Here's one MTd2 spotted, not sure it's close enough to main Loop-and-allied QG topic to keep on the poll, but seems very interesting from unification standpoint:
http://arxiv.org/abs/1308.1278
Second Order Standard Model
Johnny Espin, Kirill Krasnov
(Submitted on 6 Aug 2013)
We rewrite the Lagrangian of the fermionic sector of the Standard Model in a novel compact form. The new Lagrangian is second order in derivatives, and is obtained from the usual first order Lagrangian by integrating out all primed (or dotted) 2-component spinors. The Higgs field enters the new Lagrangian non-polynomially, very much like the metric enters the Einstein-Hilbert Lagrangian of General Relativity. We also discuss unification in the second order formalism, and describe a natural in this framework SU(2)xSU(4) unified theory.
21 pages.
There's a strong research current in the direction of applying the full spinfoam theory to cosmology:
http://arxiv.org/abs/1308.0687
Anisotropic Spinfoam Cosmology
Julian Rennert, David Sloan
(Submitted on 3 Aug 2013)
The dynamics of a homogeneous, anisotropic universe are investigated within the context of spinfoam cosmology. Transition amplitudes are calculated for a graph consisting of a single node and three links - the `Daisy graph' - probing the behaviour a classical Bianchi I spacetime. It is shown further how the use of such single node graphs gives rise to a simplification of states such that all orders in the spin expansion can be calculated, indicating that it is the vertex expansion that contains information about quantum dynamics.
28 pages, 1 figure
Atyy spotted some really interesting work by Laurent Freidel and others:
http://arxiv.org/abs/1308.0300
Snyder Momentum Space in Relative Locality
Andrzej Banburski, Laurent Freidel
(Submitted on 1 Aug 2013)
The standard approaches of phenomenology of Quantum Gravity have usually explicitly violated Lorentz invariance, either in the dispersion relation or in the addition rule for momenta. We investigate whether it is possible in 3+1 dimensions to have a non local deformation that preserves fully Lorentz invariance, as it is the case in 2+1D Quantum Gravity. We answer positively to this question and show for the first time how to construct a homogeneously curved momentum space preserving the full action of the Lorentz group in dimension 4 and higher, despite relaxing locality. We study the property of this relative locality deformation and show that this space leads to a noncommutativity related to Snyder spacetime.
22 pages, 6 figures.
http://arxiv.org/abs/1308.0040
Spinning geometry = Twisted geometry
Laurent Freidel, Jonathan Ziprick
(Submitted on 31 Jul 2013)
It is well known that the SU(2)-gauge invariant phase space of loop gravity can be represented in terms of twisted geometries. These are piecewise-linear-flat geometries obtained by gluing together polyhedra, but the resulting geometries are not continuous across the faces. Here we show that this phase space can also be represented by continuous, piecewise-flat three-geometries called spinning geometries. These are composed of metric-flat three-cells glued together consistently. The geometry of each cell and the manner in which they are glued is compatible with the choice of fluxes and holonomies.
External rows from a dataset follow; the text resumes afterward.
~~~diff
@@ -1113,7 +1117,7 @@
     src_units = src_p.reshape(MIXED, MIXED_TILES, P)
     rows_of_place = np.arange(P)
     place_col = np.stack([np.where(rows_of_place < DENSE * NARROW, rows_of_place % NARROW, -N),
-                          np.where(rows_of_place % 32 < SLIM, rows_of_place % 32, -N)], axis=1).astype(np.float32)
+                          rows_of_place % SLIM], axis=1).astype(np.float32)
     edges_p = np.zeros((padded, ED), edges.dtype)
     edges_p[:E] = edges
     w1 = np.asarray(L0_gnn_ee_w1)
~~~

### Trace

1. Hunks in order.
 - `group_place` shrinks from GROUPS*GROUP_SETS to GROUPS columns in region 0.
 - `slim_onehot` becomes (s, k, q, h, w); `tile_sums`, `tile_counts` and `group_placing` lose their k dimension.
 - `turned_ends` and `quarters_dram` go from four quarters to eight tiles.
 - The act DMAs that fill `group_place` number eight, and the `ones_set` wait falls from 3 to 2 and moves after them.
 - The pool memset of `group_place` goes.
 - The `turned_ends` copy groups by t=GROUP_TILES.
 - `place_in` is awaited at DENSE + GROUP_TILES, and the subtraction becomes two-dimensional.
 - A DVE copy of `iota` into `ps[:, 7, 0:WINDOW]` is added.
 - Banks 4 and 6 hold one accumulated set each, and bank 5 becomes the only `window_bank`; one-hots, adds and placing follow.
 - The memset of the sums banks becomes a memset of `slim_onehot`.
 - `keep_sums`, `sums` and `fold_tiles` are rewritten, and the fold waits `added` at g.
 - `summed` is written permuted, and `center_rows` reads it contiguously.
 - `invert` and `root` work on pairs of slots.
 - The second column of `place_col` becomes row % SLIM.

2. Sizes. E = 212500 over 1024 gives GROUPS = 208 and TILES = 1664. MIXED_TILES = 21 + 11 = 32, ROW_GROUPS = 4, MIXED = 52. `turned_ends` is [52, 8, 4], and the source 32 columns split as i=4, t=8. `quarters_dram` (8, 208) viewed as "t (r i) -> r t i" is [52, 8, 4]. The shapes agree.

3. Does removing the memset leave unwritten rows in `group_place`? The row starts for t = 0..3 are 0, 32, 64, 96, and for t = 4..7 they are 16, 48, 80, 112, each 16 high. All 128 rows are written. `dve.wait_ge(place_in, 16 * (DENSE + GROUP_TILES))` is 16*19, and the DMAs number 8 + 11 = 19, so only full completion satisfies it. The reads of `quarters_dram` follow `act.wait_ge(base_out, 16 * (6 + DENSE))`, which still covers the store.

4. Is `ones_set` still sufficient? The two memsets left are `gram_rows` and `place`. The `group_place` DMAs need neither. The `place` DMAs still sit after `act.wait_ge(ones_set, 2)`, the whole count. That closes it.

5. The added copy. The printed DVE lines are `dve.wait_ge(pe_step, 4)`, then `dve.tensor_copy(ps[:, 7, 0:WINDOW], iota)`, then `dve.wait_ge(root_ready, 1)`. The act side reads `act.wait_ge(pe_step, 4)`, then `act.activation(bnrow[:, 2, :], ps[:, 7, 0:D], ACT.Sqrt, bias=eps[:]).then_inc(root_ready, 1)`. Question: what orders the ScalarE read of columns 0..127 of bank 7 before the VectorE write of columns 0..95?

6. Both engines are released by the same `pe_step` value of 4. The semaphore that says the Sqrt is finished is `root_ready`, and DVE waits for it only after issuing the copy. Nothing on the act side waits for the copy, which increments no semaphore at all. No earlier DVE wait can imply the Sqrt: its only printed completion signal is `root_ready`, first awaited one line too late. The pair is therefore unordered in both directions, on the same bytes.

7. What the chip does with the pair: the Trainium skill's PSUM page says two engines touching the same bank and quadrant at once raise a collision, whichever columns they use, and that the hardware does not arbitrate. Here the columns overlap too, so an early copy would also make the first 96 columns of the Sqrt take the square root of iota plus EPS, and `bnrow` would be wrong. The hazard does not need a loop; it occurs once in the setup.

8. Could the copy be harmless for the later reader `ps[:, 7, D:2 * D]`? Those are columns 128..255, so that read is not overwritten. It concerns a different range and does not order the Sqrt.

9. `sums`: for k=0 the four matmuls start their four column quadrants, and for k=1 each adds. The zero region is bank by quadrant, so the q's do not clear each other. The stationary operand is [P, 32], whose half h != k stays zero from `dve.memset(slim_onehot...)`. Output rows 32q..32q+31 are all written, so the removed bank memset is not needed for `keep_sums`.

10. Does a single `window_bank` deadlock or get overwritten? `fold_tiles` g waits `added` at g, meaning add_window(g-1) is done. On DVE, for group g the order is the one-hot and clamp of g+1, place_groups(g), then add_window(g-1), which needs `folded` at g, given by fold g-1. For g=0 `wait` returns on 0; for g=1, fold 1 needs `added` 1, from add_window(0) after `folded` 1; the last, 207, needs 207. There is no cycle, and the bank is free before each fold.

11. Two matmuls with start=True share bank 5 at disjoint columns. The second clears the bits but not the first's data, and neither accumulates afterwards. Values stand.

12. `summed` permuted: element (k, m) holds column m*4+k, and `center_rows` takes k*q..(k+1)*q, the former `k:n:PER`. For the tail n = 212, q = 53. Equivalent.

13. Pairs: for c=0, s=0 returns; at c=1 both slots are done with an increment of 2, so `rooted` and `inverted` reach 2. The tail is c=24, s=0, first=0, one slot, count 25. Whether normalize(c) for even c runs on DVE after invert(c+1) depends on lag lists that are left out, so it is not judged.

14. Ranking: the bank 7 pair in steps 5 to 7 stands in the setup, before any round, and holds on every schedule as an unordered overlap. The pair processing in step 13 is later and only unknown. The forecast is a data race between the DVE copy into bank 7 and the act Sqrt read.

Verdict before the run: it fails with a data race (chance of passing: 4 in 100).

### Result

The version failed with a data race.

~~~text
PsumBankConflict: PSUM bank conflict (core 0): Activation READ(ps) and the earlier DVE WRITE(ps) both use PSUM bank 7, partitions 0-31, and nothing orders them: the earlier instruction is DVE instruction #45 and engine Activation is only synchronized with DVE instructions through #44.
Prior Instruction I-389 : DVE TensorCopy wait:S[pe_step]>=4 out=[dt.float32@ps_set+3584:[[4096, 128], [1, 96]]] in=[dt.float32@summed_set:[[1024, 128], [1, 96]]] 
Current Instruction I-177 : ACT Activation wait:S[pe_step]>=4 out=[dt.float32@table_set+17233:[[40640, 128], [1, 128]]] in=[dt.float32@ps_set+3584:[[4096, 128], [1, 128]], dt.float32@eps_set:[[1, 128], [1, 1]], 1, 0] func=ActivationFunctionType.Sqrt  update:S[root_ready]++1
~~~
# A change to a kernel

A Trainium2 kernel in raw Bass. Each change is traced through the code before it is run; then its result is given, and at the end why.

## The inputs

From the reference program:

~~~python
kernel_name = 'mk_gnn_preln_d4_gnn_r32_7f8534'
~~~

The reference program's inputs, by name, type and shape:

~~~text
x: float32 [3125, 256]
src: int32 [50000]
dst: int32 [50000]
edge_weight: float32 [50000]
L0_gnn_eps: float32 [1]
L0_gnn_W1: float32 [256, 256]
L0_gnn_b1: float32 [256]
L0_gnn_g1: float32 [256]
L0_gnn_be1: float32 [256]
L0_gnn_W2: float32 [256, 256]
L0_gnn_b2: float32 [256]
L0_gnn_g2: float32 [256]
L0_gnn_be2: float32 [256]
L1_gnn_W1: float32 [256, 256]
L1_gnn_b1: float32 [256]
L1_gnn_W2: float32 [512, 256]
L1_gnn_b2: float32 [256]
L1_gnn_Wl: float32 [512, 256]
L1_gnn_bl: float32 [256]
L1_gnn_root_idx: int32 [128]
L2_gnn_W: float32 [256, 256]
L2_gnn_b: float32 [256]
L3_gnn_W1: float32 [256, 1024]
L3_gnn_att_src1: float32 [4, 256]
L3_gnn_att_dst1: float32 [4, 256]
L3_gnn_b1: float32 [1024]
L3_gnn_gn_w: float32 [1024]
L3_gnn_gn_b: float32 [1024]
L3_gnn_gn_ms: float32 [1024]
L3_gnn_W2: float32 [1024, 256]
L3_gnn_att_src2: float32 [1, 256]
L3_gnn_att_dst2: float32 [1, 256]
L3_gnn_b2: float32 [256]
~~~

We first remark that the fluxes provide each edge with an angular momentum. By studying the piecewise-flat geometries which minimize edge lengths, we show that these angular momenta can be literally interpreted as the spin of the edges: the geometries of all edges are necessarily helices. We also show that the compatibility of the gluing maps with the holonomy data results in the same conclusion. This shows that a spinning geometry represents a way to glue together the three-cells of a twisted geometry to form a continuous geometry which represents a point in the loop gravity phase space.
20 pages, 5 figures
Though not all that close to Loop QG, the next paper presents an interesting variation on causal sets.
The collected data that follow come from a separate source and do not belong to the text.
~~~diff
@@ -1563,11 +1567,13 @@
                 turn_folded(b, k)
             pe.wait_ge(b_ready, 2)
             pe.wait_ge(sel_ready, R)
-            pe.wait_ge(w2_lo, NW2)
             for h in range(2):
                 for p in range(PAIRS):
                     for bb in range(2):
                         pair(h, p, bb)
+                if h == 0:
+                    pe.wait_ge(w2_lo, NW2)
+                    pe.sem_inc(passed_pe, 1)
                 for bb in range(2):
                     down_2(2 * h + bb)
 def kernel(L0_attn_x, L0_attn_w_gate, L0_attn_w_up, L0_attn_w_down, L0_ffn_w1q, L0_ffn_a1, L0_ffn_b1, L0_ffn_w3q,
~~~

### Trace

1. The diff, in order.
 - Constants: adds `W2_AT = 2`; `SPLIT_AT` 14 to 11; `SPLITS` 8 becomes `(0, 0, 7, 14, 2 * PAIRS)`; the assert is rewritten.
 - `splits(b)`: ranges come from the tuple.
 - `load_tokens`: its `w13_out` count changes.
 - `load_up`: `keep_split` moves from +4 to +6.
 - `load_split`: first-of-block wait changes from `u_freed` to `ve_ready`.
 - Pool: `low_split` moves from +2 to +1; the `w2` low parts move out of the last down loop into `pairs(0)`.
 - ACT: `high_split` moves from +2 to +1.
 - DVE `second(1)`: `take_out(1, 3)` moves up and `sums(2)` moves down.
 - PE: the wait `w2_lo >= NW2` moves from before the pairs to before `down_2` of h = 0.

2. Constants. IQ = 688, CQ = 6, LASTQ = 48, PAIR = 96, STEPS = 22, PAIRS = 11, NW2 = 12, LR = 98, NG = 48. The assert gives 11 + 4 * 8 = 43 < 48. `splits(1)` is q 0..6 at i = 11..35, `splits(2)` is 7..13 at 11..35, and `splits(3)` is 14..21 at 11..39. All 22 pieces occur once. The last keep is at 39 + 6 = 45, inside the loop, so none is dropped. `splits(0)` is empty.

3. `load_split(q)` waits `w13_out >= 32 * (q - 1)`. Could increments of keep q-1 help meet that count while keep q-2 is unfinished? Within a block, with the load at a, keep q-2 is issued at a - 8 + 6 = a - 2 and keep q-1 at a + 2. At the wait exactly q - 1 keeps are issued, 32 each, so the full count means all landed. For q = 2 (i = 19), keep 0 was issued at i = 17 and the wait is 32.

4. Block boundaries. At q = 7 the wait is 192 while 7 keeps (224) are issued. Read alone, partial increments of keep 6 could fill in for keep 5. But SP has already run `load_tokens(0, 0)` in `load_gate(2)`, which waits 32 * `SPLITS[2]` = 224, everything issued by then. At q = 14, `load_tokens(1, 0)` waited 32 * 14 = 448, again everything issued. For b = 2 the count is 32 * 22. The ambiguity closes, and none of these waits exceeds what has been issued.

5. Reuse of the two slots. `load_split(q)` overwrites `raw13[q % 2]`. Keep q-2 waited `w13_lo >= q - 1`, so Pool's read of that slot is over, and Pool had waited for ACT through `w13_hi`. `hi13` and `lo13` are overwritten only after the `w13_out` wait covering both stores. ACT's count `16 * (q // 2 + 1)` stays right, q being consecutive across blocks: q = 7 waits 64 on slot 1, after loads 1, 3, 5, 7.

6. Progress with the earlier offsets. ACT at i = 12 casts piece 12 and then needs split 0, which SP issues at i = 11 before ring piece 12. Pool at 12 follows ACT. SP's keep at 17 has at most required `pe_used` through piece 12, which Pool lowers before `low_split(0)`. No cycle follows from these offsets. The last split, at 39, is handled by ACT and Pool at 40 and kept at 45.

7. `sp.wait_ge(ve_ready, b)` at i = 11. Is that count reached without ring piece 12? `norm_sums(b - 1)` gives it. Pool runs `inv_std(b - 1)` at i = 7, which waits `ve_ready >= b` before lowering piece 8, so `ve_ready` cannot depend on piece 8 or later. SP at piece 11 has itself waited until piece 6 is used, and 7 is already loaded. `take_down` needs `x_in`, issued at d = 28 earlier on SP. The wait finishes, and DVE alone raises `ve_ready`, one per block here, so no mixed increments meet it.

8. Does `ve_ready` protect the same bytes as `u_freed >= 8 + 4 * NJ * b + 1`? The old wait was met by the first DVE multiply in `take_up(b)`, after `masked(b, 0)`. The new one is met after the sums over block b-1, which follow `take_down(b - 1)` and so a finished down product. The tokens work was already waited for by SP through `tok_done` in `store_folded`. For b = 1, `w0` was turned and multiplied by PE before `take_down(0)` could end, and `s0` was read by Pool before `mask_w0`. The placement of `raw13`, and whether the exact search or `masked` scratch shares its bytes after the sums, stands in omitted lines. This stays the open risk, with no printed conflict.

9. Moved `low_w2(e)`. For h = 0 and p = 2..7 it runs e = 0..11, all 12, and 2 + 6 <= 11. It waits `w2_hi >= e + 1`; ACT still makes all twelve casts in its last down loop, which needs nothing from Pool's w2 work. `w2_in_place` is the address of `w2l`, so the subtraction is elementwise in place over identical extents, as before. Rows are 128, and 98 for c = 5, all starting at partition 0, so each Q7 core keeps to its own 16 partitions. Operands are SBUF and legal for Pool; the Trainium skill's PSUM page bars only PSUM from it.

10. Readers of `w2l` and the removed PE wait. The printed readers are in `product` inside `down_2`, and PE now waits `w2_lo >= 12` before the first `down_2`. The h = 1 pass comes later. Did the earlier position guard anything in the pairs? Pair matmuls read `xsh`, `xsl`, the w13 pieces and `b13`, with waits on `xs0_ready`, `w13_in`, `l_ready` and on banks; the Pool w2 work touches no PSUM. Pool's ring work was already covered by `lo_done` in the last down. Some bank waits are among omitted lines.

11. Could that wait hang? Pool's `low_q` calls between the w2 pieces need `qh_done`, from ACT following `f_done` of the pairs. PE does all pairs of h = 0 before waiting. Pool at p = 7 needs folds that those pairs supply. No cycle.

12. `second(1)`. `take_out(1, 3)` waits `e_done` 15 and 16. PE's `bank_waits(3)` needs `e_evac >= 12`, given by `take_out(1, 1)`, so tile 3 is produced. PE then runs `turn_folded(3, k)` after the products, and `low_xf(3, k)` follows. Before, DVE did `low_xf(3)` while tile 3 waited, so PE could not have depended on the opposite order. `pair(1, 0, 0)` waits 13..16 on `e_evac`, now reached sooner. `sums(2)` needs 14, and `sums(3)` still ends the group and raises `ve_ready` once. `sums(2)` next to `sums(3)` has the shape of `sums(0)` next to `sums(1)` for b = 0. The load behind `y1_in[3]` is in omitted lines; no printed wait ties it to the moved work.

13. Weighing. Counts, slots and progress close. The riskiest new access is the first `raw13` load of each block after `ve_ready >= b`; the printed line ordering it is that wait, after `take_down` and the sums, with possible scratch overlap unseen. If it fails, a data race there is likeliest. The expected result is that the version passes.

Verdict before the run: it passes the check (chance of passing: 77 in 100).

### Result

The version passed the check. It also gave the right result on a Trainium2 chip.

http://arxiv.org/abs/1307.6167
The Universe as a Process of Unique Events
Marina Cortês, Lee Smolin
(Submitted on 23 Jul 2013)
We describe a new class of models of quantum space-time based on energetic causal sets and show that under natural conditions space-time emerges from them. These are causal sets whose causal links are labelled by energy and momentum and conservation laws are applied at events. The models are motivated by principles we propose govern microscopic physics which posit a fundamental irreversibility of time. One consequence is that each event in the history of the universe has a distinct causal relationship to the rest; this requires a novel form of dynamics which an be applied to uniquely distinctive events. We hence introduce a new kind of deterministic dynamics for a causal set in which new events are generated from pairs of progenitor events by a rule which is based on extremizing the distinctions between causal past sets of events. This dynamics is asymmetric in time, but we find evidence from numerical simulations of a 1+1 dimensional model, that an effective dynamics emerges which restores approximate time reversal symmetry. Finally we also present a natural twistorial representation of energetic causal sets.
26 pages, 5 figures
This guy Schliemann has 86 papers but they are almost all in condensed matter. If you dip into the paper, though, you see he is working with the LQG tetrahedron. Go figure
http://arxiv.org/abs/1307.5979
The Large-Volume Limit of a Quantum Tetrahedron is a Quantum Harmonic Oscillator
John Schliemann
(Submitted on 23 Jul 2013)
It is shown that the volume operator of a quantum tetrahedron is, in the sector of large eigenvalues, accurately described by a quantum harmonic oscillator. This result relies on the fact that (i) the volume operator couples only neighboring states of its standard basis, and (ii) its matrix elements show a unique maximum as a function of internal angular momentum quantum numbers. These quantum numbers, considered as a continuous variable, are the coordinate of the oscillator describing its quadratic potential, while the corresponding derivative defines a momentum operator. We also analyze the scaling properties of the oscillator parameters as a function of the size of the tetrahedron, and the role of different angular momentum coupling schemes.
10 pages, 3 figures
http://arxiv.org/abs/1307.5885
Linking covariant and canonical LQG II: Spin foam projector
Thomas Thiemann, Antonia Zipfel
(Submitted on 22 Jul 2013)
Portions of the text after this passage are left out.